Wer jetzt schon kräht, ist früher dran

Nach den Regeln der Tagfresser-Branche wird’s nun aber langsam Zeit für die Rückblicke aufs Jahr 2011. Spätestens kurz nach den Sommerferien heben die ersten Abgesänge an. Kurz danach sieht man dann die ersten Weihnachtsdekos in den Geschäften. Aber schleunigst!

Hurtig, hurtig, atemlos: Fukushima, Ehec, Norwegen, Finanzkrise. Eine Apokalypse nach der anderen, journalistisch allseits abgegriffen, in Kürze dann in der Wiederaufbereitungs-Anlage. Königs- und Fürstenhochzeiten hinzugeben, mit Kachelmann und einem Strauss Kahn würzen, umrühren, fertig. Dann noch Spocht und Wetter.

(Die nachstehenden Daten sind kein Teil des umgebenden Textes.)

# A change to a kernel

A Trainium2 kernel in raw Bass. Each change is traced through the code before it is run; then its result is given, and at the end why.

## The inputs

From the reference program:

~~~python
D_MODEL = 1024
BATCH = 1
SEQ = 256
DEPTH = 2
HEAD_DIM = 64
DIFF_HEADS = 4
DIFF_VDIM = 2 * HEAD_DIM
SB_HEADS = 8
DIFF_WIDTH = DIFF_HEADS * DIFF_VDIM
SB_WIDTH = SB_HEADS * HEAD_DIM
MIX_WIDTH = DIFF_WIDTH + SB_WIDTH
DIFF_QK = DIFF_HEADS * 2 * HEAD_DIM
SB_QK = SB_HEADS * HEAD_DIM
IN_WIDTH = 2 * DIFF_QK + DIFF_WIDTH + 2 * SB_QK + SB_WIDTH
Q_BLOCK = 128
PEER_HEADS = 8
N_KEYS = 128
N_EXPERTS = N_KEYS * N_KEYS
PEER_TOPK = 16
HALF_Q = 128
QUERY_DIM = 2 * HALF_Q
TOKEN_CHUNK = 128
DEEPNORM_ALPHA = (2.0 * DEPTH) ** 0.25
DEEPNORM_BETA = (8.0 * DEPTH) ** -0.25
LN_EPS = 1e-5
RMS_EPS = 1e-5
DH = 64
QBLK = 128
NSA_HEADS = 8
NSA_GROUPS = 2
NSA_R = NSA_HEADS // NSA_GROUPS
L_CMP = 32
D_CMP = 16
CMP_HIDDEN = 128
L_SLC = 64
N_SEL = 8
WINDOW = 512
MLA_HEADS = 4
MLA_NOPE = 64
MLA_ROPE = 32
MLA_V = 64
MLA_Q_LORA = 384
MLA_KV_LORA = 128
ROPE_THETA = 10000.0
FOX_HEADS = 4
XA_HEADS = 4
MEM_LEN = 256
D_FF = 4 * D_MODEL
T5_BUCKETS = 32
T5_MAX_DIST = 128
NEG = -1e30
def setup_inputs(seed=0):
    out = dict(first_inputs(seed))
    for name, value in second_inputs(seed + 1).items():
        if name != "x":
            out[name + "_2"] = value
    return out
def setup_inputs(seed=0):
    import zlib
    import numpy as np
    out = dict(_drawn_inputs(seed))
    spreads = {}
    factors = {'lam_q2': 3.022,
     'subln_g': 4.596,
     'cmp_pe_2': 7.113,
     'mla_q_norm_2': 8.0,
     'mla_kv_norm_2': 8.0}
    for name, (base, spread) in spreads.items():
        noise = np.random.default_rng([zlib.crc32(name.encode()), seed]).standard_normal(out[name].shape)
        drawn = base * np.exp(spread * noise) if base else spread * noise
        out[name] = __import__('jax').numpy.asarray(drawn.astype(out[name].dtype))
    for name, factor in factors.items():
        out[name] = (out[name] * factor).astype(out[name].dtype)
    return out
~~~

Zackzack, holterdiepolter. Auch Gedenktage werden inzwischen lange vor dem eigentlichen Datum aufgerufen und bekakelt – beileibe nicht nur im Sommerloch. Der 11. September 2001 jährt sich in mehr als einem Monat zum zehnten Male und wird bereits jetzt um und um gewendet. Der Mauerbau vor 50 Jahren (13. August 1961) wird seit Wochen verwurstet und gefleddert. Eine besondere Form der „Aktualität“: Wer jetzt schon kräht, ist früher dran und hat’s vor der Konkurrenz getan. Die wird sich ärgern – und aufrüsten, sprich: beim nächsten Mal noch früher loslegen. Welch ein überstürztes Brimborium. Welch ein selbstbezügliches, besinnungsloses Kreiseln.

Schon sehr bald werden die Leitmedien die Linien für 2012 vorzeichnen, Parolen ausgeben, Trends ausrufen. Die Meute wird sogleich hinterher hecheln, auch im Feuilleton. Man muss schließlich das aufgreifen, wovon „alle Welt“ spricht. Oder etwa nicht?

Einen schönen Tag wünscht noch

Die durchs globale Dorf gehetzte Sau.